Pero los republicanos perdieron la guerra civil y desde abril de 1939 se instauró en España el régimen impuesto por los vencedores. Es verdad que Franco impulsó hasta la exasperación la identidad indestructible entre la idea de España y su propia persona, entre el amor a España y el sometimiento a su régimen, de tal manera que cualquier movimiento de oposición al franquismo, por moderado que éste fuera, era tachado inmediatamente de un ataque contra España y a sus autores de antiespañoles. Pero, durante los casi 40 años que duró la dictadura, la izquierda, la que estaba en el exilio y la que se había quedado en el interior arrostrando riesgos para su vida, nunca abjuró de su españolismo, sentido sinceramente y ejercido como tal.
Muerto Franco se operó, sin embargo, un cambio de rumbo que, a pesar de los esfuerzos de los más destacados líderes socialistas, no ha podido ser enderezado hasta el momento. Además del rechazo frontal al himno nacional y a la bandera, que fueron los de Franco, sí, pero también los de la Primera República y los de todos los regímenes desde Isabel II, con la excepción de los años de la Segunda República, la izquierda española empezó a despegarse de la defensa de la idea de España.

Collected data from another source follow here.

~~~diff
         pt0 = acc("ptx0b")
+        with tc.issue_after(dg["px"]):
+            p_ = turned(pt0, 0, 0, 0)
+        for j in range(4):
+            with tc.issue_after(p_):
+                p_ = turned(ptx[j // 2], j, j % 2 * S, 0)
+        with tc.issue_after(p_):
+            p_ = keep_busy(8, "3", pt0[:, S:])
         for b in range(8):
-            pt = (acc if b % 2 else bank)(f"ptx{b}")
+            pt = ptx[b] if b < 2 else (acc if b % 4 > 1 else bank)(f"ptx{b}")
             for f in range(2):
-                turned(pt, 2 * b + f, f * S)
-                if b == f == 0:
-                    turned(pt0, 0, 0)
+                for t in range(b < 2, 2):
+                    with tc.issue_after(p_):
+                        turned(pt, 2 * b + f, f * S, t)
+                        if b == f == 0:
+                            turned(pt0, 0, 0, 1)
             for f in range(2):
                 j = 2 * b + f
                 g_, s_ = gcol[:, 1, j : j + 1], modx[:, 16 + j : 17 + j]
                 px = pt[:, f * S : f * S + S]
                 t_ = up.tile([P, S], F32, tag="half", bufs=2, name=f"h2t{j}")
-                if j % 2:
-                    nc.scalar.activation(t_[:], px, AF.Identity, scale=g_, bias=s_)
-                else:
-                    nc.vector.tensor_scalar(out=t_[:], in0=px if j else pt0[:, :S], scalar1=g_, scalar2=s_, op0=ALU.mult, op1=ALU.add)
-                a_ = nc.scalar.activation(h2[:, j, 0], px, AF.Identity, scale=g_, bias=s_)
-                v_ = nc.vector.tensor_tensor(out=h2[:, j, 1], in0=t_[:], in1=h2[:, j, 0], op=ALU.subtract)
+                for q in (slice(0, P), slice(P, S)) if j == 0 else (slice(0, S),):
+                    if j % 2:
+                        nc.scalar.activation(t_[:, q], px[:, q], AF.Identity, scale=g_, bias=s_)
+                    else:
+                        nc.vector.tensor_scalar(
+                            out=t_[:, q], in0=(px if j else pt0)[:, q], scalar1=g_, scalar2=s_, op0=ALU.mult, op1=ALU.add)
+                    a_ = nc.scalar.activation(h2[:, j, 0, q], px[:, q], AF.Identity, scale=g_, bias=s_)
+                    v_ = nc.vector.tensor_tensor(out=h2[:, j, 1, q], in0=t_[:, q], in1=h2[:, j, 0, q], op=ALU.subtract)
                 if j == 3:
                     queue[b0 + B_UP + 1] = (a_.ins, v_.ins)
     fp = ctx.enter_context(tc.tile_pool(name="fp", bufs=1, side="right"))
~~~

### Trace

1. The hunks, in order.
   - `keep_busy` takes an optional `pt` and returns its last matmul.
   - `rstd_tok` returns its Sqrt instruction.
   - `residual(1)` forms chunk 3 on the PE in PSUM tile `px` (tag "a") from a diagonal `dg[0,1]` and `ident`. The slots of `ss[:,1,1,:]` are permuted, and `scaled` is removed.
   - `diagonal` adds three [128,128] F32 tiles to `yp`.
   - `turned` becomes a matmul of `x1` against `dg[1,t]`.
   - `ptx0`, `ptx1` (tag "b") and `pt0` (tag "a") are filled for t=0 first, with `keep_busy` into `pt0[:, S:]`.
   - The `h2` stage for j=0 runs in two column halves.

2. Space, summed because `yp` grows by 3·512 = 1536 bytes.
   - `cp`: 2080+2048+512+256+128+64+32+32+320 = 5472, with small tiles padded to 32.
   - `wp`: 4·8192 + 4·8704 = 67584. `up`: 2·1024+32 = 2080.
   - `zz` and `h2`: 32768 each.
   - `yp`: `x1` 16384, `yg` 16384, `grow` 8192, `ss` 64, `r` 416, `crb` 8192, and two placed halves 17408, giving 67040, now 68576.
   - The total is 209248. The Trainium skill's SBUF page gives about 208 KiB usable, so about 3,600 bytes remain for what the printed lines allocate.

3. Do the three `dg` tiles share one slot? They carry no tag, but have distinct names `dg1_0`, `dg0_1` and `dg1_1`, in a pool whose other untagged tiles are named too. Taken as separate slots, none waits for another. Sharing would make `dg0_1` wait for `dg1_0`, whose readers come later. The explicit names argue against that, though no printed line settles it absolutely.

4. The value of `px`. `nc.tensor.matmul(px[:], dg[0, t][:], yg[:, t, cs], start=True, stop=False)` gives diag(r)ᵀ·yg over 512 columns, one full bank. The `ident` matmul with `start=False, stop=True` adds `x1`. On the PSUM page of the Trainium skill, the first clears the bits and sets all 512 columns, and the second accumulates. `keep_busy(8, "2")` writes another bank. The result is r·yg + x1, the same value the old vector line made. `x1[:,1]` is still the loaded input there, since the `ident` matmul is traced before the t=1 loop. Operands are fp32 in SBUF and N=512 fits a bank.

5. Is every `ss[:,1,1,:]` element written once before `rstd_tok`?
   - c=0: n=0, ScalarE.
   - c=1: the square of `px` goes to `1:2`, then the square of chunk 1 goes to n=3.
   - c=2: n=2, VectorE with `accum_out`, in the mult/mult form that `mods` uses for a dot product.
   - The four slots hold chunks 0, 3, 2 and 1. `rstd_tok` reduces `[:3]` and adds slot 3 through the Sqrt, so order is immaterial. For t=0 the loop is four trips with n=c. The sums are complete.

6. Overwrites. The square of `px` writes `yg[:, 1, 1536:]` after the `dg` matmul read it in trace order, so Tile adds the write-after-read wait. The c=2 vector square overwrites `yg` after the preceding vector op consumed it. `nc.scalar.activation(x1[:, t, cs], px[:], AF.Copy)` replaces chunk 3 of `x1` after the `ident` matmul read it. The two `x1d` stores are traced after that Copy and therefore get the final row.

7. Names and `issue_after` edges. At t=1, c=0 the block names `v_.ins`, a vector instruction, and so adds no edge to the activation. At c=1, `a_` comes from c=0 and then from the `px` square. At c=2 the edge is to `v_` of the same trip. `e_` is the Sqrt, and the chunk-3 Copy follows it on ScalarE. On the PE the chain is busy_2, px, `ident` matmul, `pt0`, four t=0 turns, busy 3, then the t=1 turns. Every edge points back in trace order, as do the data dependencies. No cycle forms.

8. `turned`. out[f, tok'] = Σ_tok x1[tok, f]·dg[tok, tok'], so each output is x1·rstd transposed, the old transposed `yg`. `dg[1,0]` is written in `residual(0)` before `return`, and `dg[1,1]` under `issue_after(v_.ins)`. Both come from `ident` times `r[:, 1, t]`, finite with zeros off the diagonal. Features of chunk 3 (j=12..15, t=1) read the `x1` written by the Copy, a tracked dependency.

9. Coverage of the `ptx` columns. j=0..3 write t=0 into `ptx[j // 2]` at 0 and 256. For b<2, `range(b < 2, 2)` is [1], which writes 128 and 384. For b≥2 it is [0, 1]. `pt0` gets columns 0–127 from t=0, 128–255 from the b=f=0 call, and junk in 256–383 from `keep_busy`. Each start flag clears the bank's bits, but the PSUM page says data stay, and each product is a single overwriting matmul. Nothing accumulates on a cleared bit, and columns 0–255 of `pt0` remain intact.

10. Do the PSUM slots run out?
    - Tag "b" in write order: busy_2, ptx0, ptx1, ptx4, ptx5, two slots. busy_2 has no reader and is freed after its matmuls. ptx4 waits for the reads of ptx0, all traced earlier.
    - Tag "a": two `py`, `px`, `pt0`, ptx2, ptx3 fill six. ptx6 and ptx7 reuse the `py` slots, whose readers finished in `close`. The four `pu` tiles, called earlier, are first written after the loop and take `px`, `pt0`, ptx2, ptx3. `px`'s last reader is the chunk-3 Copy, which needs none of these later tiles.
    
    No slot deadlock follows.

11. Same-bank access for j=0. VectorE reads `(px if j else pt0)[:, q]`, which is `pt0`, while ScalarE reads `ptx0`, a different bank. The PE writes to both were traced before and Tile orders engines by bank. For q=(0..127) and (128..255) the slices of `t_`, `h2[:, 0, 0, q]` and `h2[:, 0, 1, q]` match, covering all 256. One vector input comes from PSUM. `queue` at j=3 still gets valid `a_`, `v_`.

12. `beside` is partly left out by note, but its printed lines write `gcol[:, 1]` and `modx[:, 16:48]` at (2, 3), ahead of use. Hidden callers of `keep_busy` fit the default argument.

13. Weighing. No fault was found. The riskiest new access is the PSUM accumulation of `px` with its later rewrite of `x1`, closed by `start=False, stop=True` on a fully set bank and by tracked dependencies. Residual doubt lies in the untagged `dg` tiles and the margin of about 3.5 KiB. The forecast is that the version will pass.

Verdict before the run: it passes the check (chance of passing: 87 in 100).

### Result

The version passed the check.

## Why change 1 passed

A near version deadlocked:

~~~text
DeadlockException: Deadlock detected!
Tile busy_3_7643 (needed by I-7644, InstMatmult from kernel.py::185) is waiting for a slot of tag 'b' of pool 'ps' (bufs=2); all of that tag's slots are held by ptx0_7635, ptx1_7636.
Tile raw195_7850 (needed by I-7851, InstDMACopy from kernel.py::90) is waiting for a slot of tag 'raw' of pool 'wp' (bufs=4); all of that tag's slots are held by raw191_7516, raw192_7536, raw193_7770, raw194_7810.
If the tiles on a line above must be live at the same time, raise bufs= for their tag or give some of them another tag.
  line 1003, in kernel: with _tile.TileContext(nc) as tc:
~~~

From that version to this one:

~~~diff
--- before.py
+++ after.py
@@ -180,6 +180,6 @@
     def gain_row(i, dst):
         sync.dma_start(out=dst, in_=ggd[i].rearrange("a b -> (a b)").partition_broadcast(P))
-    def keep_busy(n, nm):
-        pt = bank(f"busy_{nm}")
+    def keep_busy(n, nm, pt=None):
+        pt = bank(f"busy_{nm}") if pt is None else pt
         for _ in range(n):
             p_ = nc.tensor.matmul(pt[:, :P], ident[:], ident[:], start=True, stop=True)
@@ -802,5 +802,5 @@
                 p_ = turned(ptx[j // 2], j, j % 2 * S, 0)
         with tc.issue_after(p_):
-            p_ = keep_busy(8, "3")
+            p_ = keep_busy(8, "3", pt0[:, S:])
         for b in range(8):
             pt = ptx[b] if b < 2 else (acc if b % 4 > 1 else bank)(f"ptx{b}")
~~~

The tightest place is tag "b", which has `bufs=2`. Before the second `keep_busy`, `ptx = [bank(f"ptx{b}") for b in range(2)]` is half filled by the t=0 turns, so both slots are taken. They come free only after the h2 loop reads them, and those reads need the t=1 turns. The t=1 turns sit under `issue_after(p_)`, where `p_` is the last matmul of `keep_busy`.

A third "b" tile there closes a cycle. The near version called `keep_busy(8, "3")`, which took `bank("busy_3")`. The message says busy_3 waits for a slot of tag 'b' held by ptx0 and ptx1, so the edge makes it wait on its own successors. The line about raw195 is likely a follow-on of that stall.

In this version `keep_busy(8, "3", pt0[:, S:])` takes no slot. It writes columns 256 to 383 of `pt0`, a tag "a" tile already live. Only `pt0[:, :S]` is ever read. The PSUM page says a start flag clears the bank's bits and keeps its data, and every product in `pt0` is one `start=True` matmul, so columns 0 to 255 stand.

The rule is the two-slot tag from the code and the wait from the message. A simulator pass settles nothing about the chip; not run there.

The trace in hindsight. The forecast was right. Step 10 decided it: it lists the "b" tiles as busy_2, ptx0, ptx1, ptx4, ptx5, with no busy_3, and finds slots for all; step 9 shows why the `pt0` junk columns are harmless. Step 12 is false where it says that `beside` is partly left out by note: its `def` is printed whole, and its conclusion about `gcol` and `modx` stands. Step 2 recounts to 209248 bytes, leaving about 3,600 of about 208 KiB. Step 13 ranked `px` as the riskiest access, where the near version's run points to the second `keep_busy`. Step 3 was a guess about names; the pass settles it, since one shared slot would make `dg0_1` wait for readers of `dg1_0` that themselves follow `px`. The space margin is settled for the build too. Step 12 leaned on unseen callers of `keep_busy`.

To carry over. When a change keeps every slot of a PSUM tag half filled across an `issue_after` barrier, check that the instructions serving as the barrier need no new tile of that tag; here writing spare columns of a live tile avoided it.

Franco había hecho un abuso manifiesto de la nación y de sus símbolos, eso no se puede discutir, pero los partidos de la izquierda, lejos de disputarle su apropiación de la nación, de la bandera y del himno que nos simbolizan y nos representan a todos, hizo dejación de sus derechos como españoles y también de sus deberes. La aproximación política de los partidos democráticos a las reivindicaciones expresadas por los partidos nacionalistas en los últimos años del franquismo y los primeros de la transición, hizo el resto.
Y hoy, es timbre de gloria entre los partidos de la izquierda española despreciar nuestra bandera, nuestro himno y, por descontado, no tener el menor respeto al día que celebra nuestra existencia como nación. De tal manera que para quien es, y quiere mostrarse públicamente, como de izquierda "pata negra", estos tres elementos se convierten en acompañantes irrenunciables de su personalidad política.
Este es un fenómeno único en el mundo. Ninguna otra nación que haya protagonizado la colonización de un territorio y de sus habitantes se avergüenza de un comportamiento histórico que, mayoritariamente, ha estado por otra parte a años luz de la obra colonizadora de España. Y no existe un sólo país -aunque, como Estados Unidos, haya sufrido también una terrible guerra civil- en el que una parte de la población tenga a gala, por razones ideológicas, el mofarse y despreciar sus símbolos nacionales. Sólo España ostenta ese triste título.
Y, si embargo, hay una multitud de motivos para sentirnos orgullosos de nuestro país. También los relacionados con el descubrimiento y la conquista de América, aunque no es éste el momento para extendernos en este punto. España es un país que ha conseguido, con un éxito reconocido por el mundo entero, pasar de un régimen autoritario -una dictadura en opinión de muchos- a una democracia plena, y de hacerlo en paz. No sin muertos, pero en paz. Y desde entonces ha conseguido ponerse a la altura de muchos de sus socios europeos en lo tocante a las libertades políticas, al respeto a los Derechos Humanos, al respeto a las minorías, a la defensa de la igualdad de las mujeres, a la protección de los niños y a unos niveles muy altos de bienestar social. Es cierto que en todos estos aspectos hay muchos fallos y miles de carencias por corregir. Pero el balance global que ofrece España ante el mundo es el de un país de éxito.
Es la existencia de esta nación que nos acoge a todos, con todas nuestras diferencias, lo que celebramos hoy. Tenemos todos los motivos para hacerlo.